Marxism is a field of literary criticism based largely on the theories of Karl Marx and the principles of socialism. Marxist theorists employ a dialectical approach to literature and its socioeconomic conditions. They often analyze the relationship between the bourgeoisie (the class in economic and social power) and the proletariat (those under the power of the bourgeoisie) and how that relationship is depicted in literature, as well as how the conditions of such literature reflect this same conflict.

Contrary to popular belief, contemporary Marxism has little to do with communism[1]. Although many of the core tenets of early Marxism are similar to those reflected in Marx and Friedrich Engels’ Communist Manifesto, Marxism has come to embody a wide array of concepts and tactics, many of which deviate from Marx’s notion of economic determinism. Contemporary Marxism often combines traditional socialist ideas with practices from other literary theories such as Psychoanalysis and Feminism. Beyond exploring the economic disparity between classes, contemporary Marxists examine the ways in which ruling classes maintain their hegemony in a variety of ways, introducing such concepts as ideology and interpellation in explaining why social conditions repeat themselves over time.

Marxist critics deviate from other literary theorists such as New Criticism in that they do not approach a text as complete in and of itself. Rather, they consider the social and historical contexts of a piece of literature in order to expose the political nature of art and the conditions that produce it. While some Marxists differ in their interpretations of the functions of literature and art, most argue that their politicization is necessary and central to the practice of Marxist criticism.

History

Marxism is a form of socioeconomic analysis, founded by Karl Marx and Friedrich Engels. Marxism is revolutionary by default, as it was established through the fight for self-emancipation of the working class from Bourgeois institutions and ideologies. Marxism is revolutionary socialism, seeking freedom for the working class from exploitation of capitalism. It aims not only to eliminate the capitalist structure, but also to eradicate all forms of institutionalized violence or injustice. For capitalism to truly be overthrown, classes must not only change but also disappear. The goal is not for a role reversal, but rather a dissipation of classes and hierarchy. Marxism aims for collective agency, and power through it.

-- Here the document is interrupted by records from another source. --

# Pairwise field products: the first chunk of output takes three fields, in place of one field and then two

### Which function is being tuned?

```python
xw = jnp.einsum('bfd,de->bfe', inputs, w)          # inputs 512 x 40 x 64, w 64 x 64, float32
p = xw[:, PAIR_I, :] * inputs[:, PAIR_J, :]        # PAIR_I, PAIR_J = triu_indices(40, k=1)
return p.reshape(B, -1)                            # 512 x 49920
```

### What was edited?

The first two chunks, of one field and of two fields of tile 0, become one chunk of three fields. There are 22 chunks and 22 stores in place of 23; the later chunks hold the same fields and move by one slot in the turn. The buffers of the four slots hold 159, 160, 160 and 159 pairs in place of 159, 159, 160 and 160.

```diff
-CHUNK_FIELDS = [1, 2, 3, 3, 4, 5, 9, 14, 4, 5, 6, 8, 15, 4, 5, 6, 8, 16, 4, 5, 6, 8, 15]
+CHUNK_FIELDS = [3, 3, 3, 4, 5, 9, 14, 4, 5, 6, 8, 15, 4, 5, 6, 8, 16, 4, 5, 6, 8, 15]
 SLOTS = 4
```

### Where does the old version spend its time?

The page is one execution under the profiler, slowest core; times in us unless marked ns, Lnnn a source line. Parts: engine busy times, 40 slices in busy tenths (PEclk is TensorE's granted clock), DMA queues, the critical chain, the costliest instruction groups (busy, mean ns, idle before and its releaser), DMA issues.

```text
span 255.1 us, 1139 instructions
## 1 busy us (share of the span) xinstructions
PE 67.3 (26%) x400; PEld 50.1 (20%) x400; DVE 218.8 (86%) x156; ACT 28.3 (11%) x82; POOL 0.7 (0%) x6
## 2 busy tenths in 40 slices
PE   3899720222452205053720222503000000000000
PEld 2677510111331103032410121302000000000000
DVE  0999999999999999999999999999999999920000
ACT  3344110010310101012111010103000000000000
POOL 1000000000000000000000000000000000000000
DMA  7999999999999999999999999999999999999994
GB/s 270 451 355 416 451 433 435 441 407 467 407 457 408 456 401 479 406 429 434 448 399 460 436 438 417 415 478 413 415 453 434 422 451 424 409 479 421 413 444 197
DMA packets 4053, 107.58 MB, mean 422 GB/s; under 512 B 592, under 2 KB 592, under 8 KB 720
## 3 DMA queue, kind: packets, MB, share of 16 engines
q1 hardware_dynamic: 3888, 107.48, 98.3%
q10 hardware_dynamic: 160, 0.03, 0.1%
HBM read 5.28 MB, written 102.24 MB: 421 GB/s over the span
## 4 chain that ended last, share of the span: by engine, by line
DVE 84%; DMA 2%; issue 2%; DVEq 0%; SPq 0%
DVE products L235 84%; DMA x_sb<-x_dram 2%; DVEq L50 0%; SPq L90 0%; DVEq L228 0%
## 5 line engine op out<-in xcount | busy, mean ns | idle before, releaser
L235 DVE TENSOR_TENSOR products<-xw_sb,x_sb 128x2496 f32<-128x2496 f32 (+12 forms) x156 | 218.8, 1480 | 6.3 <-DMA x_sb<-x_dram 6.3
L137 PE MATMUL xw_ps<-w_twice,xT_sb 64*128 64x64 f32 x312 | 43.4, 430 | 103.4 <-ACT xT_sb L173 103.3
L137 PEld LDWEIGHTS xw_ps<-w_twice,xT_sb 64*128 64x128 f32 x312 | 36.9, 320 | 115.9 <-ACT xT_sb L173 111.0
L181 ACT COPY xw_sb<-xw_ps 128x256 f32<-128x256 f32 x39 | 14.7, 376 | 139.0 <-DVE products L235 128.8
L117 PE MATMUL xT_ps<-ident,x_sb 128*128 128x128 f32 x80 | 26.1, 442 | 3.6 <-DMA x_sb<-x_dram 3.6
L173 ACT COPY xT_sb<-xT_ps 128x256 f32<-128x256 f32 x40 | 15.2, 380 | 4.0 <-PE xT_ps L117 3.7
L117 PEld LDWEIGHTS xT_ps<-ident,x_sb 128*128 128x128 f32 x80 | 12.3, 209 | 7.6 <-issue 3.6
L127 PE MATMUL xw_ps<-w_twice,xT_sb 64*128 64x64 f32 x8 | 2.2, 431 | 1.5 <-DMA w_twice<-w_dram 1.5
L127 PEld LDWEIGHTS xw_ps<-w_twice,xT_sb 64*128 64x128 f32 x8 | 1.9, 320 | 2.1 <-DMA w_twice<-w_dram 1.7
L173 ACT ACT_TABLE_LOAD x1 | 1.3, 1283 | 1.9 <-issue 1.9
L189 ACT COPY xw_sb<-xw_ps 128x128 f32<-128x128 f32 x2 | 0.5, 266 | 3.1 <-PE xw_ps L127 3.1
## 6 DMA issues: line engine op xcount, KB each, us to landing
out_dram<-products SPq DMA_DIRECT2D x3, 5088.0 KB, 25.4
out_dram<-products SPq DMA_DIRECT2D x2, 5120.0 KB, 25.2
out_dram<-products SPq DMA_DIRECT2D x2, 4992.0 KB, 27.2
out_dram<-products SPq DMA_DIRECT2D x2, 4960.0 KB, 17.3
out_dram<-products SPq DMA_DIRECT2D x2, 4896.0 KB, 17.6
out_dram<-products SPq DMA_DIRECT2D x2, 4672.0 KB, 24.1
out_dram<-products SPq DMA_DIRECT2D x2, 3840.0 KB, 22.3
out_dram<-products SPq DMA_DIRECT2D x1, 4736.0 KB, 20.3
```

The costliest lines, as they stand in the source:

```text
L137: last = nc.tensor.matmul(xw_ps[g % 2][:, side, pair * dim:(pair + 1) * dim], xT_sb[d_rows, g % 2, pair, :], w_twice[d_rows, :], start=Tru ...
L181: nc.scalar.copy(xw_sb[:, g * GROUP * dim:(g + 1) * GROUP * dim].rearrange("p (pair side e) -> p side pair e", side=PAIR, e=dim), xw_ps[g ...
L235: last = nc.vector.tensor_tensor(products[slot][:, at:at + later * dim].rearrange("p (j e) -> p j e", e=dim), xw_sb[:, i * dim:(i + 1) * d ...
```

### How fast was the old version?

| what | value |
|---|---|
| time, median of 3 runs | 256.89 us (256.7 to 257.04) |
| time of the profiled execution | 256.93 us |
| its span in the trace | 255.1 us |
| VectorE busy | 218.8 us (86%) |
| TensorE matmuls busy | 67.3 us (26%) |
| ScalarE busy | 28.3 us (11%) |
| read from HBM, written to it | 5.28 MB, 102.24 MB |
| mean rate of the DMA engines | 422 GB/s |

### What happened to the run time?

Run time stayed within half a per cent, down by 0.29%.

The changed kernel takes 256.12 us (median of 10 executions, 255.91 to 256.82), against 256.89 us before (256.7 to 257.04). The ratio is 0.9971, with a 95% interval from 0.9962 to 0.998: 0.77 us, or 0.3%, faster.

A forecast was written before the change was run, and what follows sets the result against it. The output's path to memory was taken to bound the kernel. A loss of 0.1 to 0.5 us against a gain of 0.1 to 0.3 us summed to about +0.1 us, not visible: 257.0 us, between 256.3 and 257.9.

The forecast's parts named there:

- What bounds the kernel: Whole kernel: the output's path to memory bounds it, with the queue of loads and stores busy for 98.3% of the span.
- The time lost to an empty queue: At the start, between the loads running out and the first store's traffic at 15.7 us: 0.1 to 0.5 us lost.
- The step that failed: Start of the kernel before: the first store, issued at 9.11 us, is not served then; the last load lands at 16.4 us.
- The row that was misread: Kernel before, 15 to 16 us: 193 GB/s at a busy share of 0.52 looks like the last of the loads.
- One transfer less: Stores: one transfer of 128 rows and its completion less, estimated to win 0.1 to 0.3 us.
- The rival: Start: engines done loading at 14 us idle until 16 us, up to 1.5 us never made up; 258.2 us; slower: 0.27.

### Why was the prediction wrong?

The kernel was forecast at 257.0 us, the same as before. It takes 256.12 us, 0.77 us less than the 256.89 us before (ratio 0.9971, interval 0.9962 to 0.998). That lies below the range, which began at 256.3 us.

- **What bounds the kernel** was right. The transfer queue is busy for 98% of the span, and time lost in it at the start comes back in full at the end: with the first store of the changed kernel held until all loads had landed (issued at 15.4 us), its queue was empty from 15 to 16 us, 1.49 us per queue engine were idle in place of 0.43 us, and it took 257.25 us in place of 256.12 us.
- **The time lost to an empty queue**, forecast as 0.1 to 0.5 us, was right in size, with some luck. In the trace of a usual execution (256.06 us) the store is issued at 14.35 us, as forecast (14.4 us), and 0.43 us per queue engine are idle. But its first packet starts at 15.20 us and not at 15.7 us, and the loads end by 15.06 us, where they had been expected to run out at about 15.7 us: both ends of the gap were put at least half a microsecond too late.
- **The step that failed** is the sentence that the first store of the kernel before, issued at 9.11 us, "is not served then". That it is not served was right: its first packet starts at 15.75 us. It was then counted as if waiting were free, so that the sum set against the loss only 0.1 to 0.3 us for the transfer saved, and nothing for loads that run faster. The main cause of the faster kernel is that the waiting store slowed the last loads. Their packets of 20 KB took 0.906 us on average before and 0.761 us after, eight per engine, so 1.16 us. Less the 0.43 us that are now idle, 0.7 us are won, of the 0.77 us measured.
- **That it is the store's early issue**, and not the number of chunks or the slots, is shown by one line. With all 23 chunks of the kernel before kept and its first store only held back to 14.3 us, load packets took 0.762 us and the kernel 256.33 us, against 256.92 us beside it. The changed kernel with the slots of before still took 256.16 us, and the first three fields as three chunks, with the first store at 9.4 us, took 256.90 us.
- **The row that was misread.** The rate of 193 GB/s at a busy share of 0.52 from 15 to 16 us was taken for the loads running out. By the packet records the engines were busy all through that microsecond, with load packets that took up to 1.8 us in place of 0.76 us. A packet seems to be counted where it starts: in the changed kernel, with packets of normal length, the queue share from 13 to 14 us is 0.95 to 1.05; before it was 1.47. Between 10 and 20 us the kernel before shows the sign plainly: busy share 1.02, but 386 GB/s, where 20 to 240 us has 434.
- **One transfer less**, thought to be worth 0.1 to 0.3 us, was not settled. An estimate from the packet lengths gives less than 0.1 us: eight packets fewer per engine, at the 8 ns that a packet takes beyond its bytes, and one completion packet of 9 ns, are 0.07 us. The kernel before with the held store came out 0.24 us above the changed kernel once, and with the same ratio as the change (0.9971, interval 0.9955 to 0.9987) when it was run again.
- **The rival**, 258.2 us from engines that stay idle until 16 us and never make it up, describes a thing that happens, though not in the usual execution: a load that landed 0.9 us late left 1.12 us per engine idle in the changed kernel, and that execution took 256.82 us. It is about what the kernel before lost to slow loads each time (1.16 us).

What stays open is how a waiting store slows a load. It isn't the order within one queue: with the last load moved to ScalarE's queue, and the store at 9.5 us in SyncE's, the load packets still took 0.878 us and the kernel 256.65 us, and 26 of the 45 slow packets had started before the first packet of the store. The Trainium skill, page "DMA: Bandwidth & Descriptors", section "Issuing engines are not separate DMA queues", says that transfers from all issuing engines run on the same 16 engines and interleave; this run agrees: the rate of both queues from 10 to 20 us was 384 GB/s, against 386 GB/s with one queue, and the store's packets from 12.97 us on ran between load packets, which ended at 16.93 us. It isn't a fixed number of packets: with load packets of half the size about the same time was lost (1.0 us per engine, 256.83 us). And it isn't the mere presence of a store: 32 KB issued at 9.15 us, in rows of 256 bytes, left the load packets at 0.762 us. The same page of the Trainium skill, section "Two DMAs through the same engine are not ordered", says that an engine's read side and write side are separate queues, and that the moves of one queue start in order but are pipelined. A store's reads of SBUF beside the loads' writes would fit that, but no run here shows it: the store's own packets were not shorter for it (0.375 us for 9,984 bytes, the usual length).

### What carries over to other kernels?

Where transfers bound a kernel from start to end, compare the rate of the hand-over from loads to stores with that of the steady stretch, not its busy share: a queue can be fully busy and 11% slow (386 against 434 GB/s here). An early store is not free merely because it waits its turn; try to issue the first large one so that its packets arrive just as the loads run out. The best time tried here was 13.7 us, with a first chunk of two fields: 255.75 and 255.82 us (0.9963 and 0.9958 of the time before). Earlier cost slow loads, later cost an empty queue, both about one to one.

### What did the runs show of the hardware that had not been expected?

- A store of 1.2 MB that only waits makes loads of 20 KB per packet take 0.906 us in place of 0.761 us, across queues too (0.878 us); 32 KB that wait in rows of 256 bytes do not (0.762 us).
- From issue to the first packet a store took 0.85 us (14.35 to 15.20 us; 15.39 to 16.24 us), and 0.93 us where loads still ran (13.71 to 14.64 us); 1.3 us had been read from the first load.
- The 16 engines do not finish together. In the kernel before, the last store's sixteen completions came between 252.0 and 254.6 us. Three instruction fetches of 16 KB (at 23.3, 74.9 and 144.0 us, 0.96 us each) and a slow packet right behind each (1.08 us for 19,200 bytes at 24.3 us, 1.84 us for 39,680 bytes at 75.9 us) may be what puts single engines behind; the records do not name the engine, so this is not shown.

Marx and Engels began by subjecting the institutions and ideologies of the Capitalist state to intense critique. Origination mid nineteenth century, Marxism began as thoughts of advocacy for socialism. These thinkers were charismatic and shared of vision of a bright future society, which improved the current living conditions towards a socialist future. This socialist movement, however, was scrutinized and taken trivially due to its lack of scientific basis. One of the reasons real evidence was lacking is due to the self-emancipated of the working class, therefore the proletariats inability to understand their exposure to injustice. Marx and Engels, growing in frustration for the lack of recognition of legitimacy, continued their critique of existing ideology, driven by a motivation of a working class revolution. Georg Wilhelm Friedrich Hegel was the dominant philosopher during Marx’s youth. [2] Hegel philosophized that historical products are what shape the forms which humans interpret reality. This thought was alluring to Marx due to its practicality. Ludwig Feuerbach, another influential philosopher of the time, revealed Hegel’s views as a form of theology—a belief of the governance of God or another entity shaping these forms. Feuerbach however appropriated Hegel’s philosophies, encouraging the thought that humans also created the forms guiding them. French sociologists at the time scrutinized that people are both products and creators in the world in which they exist.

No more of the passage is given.